Mes propres recherches ne prétendent pas à de telles perspectives globales. Je me contente d’apporter à ce sujet vaste et complexe quelques apports fondés sur mes travaux à l’échelle locale. Les questions que je formule et les réponses que j’apporte ont été élaborées au fur et à mesure que j’ai eu l’occasion de me familiariser avec les collections de livres et de manuscrits qui se trouvent dans mon pays, en Biélorussie. Mon intérêt pour ces fonds français de Minsk a commencé quand j’ai étudié l’histoire des guerres napoléoniennes et découvert à la Bibliothèque nationale de Minsk les correspondances dont je vais parler dans un moment.

Mon projet de recherche actuel s’intitule Les archives françaises confisquées par les nazis durant la Seconde Guerre mondiale et conservées en Biélorussie : restauration de l’unité.
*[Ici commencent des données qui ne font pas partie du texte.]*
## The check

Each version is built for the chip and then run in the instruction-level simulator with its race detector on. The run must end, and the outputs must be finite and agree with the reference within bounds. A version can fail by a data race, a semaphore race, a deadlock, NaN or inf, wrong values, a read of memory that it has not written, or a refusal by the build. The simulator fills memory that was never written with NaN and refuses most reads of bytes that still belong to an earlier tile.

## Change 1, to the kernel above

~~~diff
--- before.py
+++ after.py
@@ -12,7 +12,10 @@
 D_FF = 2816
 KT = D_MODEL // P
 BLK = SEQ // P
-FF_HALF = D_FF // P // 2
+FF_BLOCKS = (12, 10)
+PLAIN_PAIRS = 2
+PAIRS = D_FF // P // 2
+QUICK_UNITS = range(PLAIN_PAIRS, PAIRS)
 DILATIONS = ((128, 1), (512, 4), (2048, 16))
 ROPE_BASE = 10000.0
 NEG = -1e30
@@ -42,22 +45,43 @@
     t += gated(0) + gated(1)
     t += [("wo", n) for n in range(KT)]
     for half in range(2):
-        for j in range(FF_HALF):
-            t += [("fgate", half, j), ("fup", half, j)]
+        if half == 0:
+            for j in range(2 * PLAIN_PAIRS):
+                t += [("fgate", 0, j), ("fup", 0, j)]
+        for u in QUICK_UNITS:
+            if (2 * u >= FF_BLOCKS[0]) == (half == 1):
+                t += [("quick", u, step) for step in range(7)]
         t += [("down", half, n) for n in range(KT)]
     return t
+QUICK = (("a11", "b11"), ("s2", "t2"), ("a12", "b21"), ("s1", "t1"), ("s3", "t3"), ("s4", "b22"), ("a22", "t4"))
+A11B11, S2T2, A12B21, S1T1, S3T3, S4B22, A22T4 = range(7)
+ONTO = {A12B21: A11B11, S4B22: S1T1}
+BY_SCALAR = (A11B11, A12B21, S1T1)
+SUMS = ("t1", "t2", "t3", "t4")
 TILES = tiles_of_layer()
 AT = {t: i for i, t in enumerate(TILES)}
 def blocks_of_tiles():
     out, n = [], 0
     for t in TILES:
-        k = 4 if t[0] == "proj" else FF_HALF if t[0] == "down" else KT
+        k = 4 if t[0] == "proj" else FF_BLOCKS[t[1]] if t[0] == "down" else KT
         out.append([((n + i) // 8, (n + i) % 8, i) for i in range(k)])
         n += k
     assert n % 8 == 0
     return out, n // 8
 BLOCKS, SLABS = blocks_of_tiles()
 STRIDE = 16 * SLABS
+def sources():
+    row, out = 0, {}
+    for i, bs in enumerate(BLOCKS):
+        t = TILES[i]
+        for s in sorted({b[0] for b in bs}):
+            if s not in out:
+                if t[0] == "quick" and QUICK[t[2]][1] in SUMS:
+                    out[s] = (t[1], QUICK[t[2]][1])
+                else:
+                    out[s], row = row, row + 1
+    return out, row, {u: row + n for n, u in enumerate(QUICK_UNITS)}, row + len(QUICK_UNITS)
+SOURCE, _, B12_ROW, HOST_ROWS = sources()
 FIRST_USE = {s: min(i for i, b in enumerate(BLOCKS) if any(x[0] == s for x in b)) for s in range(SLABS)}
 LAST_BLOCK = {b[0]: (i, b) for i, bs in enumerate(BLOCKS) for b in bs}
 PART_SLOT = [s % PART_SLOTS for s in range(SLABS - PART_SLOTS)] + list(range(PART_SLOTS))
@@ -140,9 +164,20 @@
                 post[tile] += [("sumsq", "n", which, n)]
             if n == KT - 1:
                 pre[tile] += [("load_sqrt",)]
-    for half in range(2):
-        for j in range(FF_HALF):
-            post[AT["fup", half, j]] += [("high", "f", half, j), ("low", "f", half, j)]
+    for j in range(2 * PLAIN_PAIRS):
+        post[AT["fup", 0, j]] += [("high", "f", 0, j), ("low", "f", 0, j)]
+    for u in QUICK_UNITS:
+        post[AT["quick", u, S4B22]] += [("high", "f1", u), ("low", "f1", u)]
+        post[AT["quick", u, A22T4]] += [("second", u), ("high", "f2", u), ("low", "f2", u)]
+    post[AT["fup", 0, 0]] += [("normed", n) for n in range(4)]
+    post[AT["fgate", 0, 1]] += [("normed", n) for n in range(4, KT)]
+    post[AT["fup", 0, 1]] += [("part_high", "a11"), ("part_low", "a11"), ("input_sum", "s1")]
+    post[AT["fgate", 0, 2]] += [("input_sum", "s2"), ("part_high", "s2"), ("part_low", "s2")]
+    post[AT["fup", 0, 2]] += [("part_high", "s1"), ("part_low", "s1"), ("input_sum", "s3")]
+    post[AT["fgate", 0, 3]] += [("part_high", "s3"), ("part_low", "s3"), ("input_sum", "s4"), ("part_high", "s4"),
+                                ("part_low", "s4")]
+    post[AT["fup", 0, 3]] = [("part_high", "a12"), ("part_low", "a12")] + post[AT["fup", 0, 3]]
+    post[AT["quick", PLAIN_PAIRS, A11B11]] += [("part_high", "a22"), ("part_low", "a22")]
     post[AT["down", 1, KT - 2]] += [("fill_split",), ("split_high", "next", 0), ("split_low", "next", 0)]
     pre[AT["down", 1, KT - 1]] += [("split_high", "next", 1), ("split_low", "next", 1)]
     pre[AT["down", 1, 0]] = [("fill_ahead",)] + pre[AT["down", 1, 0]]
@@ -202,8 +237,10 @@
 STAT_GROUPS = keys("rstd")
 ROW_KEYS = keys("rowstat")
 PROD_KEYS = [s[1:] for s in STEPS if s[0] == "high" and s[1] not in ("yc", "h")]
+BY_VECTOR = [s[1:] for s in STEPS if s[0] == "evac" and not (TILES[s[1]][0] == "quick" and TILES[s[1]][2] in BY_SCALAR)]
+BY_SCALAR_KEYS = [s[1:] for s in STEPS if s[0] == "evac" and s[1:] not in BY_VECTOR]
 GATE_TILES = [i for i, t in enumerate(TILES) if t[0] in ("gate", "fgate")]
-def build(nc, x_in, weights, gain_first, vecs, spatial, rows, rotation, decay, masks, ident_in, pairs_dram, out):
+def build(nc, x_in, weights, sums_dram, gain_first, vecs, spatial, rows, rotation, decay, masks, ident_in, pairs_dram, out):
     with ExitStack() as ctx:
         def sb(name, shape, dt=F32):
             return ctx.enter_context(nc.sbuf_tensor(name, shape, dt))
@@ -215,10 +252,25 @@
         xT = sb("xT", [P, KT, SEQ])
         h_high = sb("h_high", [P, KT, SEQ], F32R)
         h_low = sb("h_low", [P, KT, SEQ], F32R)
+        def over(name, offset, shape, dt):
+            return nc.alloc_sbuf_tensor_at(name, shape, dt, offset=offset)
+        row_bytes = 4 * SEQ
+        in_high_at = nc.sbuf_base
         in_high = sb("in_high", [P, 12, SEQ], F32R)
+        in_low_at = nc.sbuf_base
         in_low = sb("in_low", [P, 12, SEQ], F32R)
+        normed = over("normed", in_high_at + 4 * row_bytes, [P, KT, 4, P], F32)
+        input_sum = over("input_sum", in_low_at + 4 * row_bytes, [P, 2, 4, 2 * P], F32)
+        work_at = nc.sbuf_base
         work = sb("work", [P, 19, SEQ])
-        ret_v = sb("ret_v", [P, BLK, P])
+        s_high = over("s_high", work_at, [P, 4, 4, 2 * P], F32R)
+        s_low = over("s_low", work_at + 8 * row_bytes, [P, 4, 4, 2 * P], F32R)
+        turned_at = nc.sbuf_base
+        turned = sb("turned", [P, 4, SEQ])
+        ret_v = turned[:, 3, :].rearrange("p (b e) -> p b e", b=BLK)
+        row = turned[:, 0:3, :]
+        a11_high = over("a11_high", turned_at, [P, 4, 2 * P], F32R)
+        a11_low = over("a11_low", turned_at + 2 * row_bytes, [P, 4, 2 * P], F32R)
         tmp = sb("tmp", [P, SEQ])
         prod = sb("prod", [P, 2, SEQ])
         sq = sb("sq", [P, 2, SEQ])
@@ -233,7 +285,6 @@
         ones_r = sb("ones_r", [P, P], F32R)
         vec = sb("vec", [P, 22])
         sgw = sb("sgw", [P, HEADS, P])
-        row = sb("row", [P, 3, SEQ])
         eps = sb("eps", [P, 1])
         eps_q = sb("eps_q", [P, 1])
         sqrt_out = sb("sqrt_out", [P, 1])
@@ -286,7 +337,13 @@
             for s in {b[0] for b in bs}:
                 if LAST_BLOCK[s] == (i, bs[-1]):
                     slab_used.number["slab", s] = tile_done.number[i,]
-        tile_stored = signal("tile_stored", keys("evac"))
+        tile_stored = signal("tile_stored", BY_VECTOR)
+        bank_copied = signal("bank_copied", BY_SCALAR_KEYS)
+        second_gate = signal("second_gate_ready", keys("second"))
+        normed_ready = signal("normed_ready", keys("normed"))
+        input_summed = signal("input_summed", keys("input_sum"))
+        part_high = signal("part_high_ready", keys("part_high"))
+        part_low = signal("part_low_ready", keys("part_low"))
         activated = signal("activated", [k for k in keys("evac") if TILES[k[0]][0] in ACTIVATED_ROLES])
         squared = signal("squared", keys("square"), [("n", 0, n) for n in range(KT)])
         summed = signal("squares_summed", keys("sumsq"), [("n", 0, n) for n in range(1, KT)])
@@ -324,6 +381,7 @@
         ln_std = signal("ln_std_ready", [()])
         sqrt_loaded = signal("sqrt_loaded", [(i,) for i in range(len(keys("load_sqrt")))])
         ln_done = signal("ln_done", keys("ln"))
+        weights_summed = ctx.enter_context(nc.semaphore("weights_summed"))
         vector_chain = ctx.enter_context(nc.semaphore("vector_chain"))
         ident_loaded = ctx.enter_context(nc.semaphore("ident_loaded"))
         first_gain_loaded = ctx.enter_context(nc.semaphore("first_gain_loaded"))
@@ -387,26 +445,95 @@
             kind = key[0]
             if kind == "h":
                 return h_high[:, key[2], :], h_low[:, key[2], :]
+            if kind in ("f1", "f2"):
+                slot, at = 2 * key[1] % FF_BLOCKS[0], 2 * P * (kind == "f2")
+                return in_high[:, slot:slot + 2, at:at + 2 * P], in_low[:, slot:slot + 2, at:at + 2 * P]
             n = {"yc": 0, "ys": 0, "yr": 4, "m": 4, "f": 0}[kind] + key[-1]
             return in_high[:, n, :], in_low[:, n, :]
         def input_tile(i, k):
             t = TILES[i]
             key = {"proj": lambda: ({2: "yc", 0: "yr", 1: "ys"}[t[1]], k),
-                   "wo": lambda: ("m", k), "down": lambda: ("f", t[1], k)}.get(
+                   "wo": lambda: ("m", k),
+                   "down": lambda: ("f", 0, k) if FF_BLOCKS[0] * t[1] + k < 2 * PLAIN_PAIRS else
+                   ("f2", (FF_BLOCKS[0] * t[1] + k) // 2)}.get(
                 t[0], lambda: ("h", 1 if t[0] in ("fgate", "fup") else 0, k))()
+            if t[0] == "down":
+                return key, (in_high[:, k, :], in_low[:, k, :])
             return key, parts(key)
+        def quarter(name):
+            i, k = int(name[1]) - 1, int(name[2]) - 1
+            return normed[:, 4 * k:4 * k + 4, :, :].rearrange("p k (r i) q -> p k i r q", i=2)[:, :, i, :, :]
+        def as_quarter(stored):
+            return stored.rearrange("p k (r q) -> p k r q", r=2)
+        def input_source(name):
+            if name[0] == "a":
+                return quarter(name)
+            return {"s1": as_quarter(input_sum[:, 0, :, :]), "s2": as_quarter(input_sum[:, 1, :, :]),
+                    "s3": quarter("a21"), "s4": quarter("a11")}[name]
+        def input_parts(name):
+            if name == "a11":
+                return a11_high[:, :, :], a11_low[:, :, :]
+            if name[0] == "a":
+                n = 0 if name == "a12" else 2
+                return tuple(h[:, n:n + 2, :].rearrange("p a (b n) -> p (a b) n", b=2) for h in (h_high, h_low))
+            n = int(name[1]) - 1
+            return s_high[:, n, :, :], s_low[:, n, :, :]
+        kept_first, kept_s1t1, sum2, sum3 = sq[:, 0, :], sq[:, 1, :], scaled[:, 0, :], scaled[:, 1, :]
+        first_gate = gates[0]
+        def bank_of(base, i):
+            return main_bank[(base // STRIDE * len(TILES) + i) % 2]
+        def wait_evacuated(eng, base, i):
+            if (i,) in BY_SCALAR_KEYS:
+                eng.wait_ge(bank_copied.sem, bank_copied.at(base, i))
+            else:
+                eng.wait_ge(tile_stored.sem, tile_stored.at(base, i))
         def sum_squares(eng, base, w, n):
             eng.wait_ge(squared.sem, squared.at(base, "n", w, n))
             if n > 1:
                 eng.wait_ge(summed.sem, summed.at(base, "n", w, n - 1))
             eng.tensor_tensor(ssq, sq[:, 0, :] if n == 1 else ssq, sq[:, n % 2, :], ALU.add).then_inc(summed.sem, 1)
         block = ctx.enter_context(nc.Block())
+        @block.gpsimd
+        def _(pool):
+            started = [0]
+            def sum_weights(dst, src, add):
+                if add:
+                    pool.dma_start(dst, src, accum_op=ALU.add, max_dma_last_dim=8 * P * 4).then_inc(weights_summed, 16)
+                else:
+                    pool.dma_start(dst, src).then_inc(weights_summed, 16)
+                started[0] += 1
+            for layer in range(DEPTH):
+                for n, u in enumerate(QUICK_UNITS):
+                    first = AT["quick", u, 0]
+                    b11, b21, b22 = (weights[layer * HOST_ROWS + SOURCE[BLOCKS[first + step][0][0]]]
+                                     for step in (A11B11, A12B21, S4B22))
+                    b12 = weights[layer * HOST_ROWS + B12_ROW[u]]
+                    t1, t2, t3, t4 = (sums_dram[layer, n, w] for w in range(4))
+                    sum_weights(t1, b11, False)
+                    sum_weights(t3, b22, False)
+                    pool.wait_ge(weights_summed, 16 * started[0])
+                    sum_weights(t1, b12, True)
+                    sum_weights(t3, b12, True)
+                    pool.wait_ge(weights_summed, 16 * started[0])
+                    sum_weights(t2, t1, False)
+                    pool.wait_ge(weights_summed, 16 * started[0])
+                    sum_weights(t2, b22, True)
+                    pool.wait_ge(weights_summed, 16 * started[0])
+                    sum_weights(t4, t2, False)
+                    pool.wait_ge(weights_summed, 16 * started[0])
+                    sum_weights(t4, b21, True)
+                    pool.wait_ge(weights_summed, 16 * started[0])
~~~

Il a été développé dans le cadre de la bourse Diderot de la FMSH, avec le soutien du laboratoire ICT de l’université Paris-7.

La Bibliothèque nationale de Biélorussie (BNB) est toute jeune dans l’histoire des bibliothèques européennes, puisqu’elle a été fondée le 15 septembre 1922. La République socialiste soviétique de Biélorussie a développé rapidement cette bibliothèque, en lien avec d’autres institutions culturelles comme l’Université d’État de Biélorussie, l’Institut de la culture biélorussienne ou le théâtre national. Iossif Simanovski, qui fut le premier directeur de la bibliothèque et resta à sa tête pendant quarante ans, avait fait ses études à la Sorbonne et à l’université de Berne. Pendant l’entre-deux-guerres, un bel ensemble d’ouvrages en français a été constitué en provenance des monastères, des séminaires et des établissements d’enseignement nationalisés par l’Union soviétique. La bibliothèque a aussi reçu, à la fin des années 1920, un rare ensemble de près de huit mille publications françaises et européennes sur les guerres napoléoniennes, rassemblées au tournant du XXe siècle par le célèbre collectionneur Ivan Kolodeev qui vivait à Borisov, non loin de la Bérézina, tristement connue des Français… La bibliothèque menait également une politique active d’achats et d’échanges de livres. Minsk et la Biélorussie ont été durement touchées par l’occupation nazie et les combats de la libération de l’Union soviétique. Seuls 320 000 ouvrages ont pu être récupérés en 1945 sur les 2 millions qui y étaient conservés. C’est dans le cadre de la reconstitution de ces fonds que se situe l’histoire qui nous intéresse, avec l’arrivée à Minsk d’une partie des collections occidentales retrouvées par l’Armée rouge. J’espère apporter prochainement de nouvelles informations sur la participation des bibliothécaires de Minsk aux « brigades des trophées » à partir du fonds d’archives personnel de V. Simanovski.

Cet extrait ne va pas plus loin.